Segundo, la planificación por escenarios extremos. La mayoría de las empresas planifican basándose en el escenario más probable. En entornos incomprensibles, los eventos de baja probabilidad y alto impacto ocurren con más frecuencia de lo que los modelos predicen. Se recomienda construir al menos tres escenarios (optimista, base, pesimista) y además un escenario “cisne negro”, con desencadenantes que activen planes de contingencia.

Tercero, la inversión en capital humano con intuición geopolítica y logística. La tecnología es necesaria pero no suficiente; los modelos de IA se entrenan con datos del pasado y no pueden predecir eventos inéditos. Las empresas necesitan profesionales con capacidad para interpretar señales débiles, conectar puntos inconexos y tomar decisiones rápidas con información incompleta. Esto exige formación continua en geopolítica, análisis de riesgos y pensamiento sistémico, así como equipos multidisciplinares.
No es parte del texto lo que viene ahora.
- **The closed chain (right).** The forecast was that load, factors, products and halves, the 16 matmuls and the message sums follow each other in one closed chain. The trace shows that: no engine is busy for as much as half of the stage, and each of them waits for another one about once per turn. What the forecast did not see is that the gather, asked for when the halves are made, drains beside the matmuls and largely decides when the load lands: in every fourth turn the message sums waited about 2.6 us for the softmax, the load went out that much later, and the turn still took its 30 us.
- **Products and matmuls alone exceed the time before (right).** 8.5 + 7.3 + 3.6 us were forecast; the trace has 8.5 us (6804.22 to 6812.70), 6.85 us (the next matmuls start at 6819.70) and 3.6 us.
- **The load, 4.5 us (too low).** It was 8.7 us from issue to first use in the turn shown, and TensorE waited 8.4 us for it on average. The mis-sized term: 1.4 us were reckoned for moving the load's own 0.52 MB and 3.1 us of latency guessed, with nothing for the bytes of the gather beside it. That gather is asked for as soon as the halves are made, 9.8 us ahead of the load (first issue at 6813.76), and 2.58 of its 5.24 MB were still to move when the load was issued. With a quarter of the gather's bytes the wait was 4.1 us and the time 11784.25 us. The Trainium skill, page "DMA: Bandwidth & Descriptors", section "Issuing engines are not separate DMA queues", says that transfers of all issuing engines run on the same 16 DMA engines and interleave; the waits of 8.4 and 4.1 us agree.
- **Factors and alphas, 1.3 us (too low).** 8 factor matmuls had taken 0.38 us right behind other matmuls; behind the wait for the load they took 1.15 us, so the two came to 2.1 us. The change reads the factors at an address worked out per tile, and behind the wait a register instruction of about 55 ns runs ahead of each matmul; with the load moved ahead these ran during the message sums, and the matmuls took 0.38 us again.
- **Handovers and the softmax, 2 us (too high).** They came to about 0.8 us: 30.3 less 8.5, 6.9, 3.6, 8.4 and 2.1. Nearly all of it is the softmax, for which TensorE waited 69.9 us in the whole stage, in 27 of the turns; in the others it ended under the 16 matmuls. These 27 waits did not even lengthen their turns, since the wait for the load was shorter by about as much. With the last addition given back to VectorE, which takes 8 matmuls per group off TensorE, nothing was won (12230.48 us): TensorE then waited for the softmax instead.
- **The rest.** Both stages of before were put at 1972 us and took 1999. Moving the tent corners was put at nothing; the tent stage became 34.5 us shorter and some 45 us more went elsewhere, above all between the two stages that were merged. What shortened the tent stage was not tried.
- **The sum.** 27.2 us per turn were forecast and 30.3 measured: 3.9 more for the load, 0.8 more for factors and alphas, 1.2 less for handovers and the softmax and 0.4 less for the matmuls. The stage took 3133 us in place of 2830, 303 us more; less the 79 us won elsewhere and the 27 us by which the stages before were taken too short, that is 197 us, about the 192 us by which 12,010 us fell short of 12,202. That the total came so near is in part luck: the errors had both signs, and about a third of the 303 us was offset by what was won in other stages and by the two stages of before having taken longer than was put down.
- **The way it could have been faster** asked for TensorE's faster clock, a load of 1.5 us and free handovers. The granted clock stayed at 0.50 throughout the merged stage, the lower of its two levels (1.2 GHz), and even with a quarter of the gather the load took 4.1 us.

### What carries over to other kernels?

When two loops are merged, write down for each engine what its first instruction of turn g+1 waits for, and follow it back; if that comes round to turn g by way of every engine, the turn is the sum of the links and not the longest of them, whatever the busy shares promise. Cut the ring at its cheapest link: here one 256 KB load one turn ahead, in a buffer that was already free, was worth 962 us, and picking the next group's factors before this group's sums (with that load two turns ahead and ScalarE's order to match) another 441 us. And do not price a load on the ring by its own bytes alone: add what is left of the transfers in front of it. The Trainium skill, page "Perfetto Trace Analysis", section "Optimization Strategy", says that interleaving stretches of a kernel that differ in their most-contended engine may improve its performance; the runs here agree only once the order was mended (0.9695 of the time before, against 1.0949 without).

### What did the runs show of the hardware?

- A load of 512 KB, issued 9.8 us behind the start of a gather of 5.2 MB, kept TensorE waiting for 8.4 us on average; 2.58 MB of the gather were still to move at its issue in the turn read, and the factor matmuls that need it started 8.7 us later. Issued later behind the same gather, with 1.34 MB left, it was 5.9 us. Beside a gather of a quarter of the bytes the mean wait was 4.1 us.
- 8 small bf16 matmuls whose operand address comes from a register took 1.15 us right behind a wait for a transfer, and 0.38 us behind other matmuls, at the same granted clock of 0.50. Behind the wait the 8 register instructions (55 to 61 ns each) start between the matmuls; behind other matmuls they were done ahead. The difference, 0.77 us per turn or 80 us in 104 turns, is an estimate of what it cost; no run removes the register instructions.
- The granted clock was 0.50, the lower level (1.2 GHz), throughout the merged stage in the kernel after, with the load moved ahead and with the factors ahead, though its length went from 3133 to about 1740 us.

Conclusiones y agenda para la acción directiva

La convergencia de los entornos PLUTO y BANI ha hecho obsoletos los modelos tradicionales de estrategia, gestión de proyectos y cadena de suministro. Este artículo ha propuesto un modelo integrador, la Estrategia Híbrida Resiliente (EHR), que articula cinco dimensiones. Los casos de TSMC, Google y Credicorp demuestran que esta integración es posible y rentable. El verdadero éxito no consiste en superar el coste del capital, sino en capturar una parte desproporcionada de la nueva riqueza creada en el sector (Hamel, 2006). En la era PLUTO-BANI, esa riqueza corresponderá a las empresas que aprendan a navegar el caos con estructura y a estructurar el caos con agilidad.

Para los equipos directivos se proponen seis pasos concretos. Realizar una auditoría de vulnerabilidades geopolíticas y de cadena de suministro, identificando puntos únicos de fallo y construyendo redundancias. Rediseñar el ciclo de vida de los proyectos para que sea híbrido, separando paquetes predictivos y ágiles, y formando a los equipos en OKR, mapas de historias y sprints. Eliminar capas jerárquicas innecesarias y crear equipos autónomos con capacidad de decisión. Invertir en IA generativa y big data para personalizar productos y servicios, pero con un marco ético y de privacidad que cumpla las regulaciones de cada bloque geopolítico. Desarrollar un programa de liderazgo adaptativo que incluya formación en pensamiento crítico, inteligencia emocional y geopolítica. Establecer un sistema de planificación por escenarios extremos, con desencadenantes claros y ejercicios de simulación periódicos. Futuras líneas de investigación podrían cuantificar el impacto del grado de implementación del modelo EHR en el rendimiento financiero y la resiliencia operativa, así como explorar su aplicabilidad en pymes y sectores no tecnológicos. También sería valioso diseñar estudios longitudinales que sigan la evolución de las empresas que adoptan estas prácticas en comparación con las que se mantienen en modelos tradicionales.